X. Queequeg then explodes, believing a whale darted and fastened with a line to a boat: ““Line! line!…him fast! him fast!—Who line him! Who struck?—Two whale; one big, one little!””

The image is of a different tethering though: Queequeg has mistaken a mother and child for two apparent victims:

Starbuck saw long coils of the umbilical cord of Madame Leviathan, by which the young cub seemed still tethered to its dam. Not seldom in the rapid vicissitudes of the chase, this natural line, with the maternal end loose, becomes entangled with the hempen one, so that the cub is thereby trapped. Some of the subtlest secrets of the seas seemed divulged to us in this enchanted pond. We saw young Leviathan amours in the deep.

And yet even after his lovefest, our sailors, our whalemen, will not be above general slaughter.

XI. The episode, as I’ve stated above, is one of the few in Moby-Dick wherein Ishmael overcomes the intense negative feeling he bears for his own world, and instead merges into a kind of Emersonian over-soul. “The Grand Armada” anticipates the novel’s greatest melding moment, Ch. 94, “A Squeeze of the Hand.” I’ve been quoting too much in this riff, but I can’t help it. Here is Ishmael’s joy:

And thus, though surrounded by circle upon circle of consternations and affrights, did these inscrutable creatures at the centre freely and fearlessly indulge in all peaceful concernments; yea, serenely revelled in dalliance and delight.

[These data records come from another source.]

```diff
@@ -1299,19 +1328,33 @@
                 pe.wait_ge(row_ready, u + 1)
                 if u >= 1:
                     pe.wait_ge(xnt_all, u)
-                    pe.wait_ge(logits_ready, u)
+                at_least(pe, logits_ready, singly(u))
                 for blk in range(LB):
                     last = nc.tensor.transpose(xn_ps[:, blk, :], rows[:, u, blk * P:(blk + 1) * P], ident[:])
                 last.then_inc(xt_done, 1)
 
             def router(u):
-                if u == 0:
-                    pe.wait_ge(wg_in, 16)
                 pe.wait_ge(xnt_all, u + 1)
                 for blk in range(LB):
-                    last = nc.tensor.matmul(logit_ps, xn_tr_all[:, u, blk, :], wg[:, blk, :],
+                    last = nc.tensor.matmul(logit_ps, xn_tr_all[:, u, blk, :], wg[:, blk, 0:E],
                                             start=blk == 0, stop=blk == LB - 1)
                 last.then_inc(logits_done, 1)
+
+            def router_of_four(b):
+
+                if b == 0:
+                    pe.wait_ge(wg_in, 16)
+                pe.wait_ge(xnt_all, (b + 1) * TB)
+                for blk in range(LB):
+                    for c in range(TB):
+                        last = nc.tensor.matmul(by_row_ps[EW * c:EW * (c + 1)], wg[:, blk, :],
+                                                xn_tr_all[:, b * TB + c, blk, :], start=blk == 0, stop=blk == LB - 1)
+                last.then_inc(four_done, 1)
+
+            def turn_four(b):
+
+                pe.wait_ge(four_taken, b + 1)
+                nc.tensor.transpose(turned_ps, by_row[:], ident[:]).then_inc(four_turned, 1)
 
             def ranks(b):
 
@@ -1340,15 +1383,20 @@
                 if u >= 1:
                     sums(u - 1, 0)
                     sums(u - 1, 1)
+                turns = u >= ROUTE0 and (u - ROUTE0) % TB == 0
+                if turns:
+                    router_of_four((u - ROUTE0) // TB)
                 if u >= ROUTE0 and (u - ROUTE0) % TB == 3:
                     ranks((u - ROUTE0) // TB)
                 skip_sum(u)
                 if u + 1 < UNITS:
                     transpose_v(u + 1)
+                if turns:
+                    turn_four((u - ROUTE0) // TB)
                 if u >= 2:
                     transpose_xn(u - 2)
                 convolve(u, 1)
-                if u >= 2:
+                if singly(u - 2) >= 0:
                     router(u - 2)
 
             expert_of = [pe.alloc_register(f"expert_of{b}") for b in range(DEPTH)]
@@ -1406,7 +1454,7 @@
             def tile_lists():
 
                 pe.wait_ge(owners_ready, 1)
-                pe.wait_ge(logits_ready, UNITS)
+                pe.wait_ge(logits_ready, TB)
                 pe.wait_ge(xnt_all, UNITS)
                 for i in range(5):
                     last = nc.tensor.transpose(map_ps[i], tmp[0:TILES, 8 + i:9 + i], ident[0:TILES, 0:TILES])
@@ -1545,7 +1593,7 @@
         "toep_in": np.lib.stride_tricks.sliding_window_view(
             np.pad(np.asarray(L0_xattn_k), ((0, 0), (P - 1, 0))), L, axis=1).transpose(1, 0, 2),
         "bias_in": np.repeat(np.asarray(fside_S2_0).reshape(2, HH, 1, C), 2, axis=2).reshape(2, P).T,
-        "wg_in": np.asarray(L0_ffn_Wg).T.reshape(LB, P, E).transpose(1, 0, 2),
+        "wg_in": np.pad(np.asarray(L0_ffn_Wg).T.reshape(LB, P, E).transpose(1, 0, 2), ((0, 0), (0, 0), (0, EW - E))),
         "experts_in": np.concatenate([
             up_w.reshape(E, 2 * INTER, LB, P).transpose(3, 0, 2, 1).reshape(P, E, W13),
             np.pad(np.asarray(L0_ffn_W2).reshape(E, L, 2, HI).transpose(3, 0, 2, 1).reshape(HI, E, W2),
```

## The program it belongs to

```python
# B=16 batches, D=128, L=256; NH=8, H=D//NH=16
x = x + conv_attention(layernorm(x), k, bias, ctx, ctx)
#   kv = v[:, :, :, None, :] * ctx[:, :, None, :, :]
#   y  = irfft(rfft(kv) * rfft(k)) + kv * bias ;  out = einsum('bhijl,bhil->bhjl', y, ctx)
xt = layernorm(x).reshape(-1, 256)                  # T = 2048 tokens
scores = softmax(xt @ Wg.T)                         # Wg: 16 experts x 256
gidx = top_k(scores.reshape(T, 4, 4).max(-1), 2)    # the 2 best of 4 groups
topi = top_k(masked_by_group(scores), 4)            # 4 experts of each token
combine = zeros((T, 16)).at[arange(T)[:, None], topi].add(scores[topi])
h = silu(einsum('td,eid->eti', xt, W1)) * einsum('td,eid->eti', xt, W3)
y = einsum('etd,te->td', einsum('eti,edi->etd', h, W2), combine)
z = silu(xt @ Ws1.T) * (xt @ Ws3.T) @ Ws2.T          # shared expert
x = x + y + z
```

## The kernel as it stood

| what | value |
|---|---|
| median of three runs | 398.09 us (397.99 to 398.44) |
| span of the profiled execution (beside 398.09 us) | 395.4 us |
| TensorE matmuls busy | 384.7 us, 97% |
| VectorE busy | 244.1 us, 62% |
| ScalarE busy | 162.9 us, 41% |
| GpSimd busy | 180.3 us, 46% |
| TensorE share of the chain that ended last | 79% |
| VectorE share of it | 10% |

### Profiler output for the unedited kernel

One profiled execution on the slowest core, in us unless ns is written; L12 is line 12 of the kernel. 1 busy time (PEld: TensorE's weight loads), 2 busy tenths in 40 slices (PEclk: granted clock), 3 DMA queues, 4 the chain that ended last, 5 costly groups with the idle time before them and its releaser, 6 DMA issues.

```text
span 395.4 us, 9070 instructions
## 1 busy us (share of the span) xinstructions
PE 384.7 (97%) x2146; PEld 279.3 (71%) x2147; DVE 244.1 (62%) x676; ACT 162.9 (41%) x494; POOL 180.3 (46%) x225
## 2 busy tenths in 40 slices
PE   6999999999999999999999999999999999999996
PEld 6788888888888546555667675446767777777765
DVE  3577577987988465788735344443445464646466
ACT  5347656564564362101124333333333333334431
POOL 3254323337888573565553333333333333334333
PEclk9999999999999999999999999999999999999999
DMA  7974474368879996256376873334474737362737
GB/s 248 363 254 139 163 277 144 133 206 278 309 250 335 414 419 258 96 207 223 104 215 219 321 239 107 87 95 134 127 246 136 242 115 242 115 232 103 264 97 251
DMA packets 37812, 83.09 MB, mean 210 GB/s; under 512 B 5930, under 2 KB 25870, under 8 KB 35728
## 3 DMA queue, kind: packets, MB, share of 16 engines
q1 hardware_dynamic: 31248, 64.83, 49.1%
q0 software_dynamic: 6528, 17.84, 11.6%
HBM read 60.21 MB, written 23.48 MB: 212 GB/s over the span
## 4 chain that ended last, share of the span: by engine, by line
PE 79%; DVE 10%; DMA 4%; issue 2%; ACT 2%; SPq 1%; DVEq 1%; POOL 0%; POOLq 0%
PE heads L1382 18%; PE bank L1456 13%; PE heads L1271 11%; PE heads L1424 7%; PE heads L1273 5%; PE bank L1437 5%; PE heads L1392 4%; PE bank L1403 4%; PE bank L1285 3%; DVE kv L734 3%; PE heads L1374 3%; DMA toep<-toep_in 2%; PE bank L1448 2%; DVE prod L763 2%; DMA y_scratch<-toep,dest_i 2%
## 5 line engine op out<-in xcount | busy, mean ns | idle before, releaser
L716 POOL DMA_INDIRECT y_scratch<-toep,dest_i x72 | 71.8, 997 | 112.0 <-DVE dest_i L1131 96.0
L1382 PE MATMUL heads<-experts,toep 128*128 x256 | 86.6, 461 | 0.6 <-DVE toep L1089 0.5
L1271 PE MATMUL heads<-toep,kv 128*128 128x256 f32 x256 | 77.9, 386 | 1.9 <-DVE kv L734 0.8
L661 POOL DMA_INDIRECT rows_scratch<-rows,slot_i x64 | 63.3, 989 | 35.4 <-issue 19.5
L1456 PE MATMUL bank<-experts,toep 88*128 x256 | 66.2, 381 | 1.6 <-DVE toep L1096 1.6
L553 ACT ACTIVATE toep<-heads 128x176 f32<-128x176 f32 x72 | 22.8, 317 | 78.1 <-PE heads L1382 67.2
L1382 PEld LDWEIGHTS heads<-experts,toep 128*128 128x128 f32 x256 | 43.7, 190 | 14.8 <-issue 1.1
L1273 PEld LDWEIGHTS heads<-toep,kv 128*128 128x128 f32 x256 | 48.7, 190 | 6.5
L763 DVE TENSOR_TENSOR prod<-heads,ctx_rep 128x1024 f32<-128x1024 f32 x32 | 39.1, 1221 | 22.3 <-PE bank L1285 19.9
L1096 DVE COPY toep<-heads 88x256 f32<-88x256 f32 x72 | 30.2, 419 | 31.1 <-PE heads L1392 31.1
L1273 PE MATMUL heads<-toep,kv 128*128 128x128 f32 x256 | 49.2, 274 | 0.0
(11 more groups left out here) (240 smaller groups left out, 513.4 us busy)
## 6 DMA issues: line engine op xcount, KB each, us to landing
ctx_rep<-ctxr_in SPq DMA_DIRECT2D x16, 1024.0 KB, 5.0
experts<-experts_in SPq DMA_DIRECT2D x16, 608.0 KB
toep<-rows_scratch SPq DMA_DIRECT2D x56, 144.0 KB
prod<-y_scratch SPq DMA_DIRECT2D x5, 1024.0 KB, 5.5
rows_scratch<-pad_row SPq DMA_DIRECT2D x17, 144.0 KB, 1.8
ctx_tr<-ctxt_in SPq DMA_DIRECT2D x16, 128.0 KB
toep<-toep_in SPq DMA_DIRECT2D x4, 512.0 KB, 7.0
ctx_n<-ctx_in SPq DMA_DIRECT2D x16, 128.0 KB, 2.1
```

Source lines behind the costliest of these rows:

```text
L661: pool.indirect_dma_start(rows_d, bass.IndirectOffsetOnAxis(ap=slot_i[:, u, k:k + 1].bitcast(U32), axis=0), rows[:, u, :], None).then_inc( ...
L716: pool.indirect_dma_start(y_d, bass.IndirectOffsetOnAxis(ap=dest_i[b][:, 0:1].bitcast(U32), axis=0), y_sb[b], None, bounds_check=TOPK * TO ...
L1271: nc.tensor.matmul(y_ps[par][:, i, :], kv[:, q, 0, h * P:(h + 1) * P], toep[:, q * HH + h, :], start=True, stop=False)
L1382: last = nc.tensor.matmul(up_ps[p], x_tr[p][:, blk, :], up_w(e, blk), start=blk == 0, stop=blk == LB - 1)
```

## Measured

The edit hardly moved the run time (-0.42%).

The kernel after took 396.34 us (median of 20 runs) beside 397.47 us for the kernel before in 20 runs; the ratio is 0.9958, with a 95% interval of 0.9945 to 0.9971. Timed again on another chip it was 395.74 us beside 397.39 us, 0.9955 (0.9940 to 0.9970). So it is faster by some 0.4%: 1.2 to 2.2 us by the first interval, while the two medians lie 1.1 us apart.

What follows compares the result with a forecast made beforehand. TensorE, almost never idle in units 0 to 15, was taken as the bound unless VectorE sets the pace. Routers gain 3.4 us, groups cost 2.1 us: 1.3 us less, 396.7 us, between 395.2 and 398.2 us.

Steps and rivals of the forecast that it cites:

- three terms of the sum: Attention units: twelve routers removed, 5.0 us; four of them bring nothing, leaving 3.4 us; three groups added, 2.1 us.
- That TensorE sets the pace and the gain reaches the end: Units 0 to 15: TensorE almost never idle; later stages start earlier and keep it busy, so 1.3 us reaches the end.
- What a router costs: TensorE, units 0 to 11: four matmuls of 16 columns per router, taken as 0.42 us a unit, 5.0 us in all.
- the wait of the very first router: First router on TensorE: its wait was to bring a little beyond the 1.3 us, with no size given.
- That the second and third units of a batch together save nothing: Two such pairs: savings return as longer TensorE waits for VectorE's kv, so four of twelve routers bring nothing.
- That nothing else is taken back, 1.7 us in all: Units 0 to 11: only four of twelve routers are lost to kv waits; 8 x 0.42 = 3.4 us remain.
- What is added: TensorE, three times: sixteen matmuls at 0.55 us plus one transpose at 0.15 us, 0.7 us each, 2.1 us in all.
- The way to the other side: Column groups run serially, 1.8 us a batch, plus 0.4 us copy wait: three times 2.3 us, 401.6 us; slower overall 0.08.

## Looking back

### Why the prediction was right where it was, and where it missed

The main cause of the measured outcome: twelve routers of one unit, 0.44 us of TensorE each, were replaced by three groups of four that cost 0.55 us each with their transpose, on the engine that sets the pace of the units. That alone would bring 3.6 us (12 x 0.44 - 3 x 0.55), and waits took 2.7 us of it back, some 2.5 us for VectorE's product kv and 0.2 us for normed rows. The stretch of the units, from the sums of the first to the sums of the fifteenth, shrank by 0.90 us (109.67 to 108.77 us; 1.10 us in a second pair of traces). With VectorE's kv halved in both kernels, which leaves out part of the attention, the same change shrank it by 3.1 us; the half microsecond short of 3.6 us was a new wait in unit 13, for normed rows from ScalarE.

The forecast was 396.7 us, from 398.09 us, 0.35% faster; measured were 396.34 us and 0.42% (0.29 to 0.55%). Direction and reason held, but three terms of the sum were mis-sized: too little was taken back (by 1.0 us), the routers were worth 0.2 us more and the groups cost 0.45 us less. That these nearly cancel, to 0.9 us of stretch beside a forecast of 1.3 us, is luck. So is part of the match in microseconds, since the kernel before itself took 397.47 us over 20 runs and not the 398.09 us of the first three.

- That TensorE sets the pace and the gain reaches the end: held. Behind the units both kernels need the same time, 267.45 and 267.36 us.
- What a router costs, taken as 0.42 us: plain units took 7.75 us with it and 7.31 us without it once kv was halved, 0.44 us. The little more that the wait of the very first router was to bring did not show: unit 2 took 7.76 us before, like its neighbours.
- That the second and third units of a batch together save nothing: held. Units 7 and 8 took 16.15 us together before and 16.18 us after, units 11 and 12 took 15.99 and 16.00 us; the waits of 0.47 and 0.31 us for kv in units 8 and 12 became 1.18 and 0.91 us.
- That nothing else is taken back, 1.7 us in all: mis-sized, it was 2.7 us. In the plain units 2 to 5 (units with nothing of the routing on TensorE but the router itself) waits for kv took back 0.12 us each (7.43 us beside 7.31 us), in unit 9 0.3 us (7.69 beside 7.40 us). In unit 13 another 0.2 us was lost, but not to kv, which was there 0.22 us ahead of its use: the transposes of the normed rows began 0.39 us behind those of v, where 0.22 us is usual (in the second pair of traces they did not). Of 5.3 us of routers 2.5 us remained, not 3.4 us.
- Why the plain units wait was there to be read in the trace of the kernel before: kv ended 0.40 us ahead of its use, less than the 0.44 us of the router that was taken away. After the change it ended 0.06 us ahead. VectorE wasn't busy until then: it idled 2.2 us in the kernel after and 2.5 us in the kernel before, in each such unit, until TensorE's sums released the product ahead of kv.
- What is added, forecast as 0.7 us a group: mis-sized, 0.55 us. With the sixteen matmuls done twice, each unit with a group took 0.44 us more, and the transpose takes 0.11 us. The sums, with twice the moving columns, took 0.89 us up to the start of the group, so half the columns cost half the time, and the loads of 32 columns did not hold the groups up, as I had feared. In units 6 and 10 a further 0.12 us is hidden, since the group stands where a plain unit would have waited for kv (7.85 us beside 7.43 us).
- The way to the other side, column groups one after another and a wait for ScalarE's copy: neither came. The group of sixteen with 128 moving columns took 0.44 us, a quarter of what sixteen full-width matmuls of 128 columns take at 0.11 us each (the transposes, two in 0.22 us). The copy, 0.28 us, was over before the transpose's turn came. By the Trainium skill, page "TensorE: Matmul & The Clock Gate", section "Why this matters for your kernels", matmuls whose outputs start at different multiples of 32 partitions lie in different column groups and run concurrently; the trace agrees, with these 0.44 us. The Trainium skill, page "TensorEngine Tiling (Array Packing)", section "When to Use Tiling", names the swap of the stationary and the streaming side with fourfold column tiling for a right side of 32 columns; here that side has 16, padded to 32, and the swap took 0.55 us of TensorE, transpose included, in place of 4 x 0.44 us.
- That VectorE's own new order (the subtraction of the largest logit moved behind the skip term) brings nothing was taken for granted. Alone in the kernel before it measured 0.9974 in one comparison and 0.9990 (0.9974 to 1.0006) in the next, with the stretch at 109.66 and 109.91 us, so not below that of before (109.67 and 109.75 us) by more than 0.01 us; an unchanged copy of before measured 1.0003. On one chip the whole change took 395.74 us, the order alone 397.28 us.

But even so, amid the tornadoed Atlantic of my being, do I myself still for ever centrally disport in mute calm; and while ponderous planets of unwaning woe revolve round me, deep down and deep inland there I still bathe me in eternal mildness of joy.

And let us end this chapter and this riff with a bath of “eternal mildness of joy,” skipping over any predation its final pages might yield.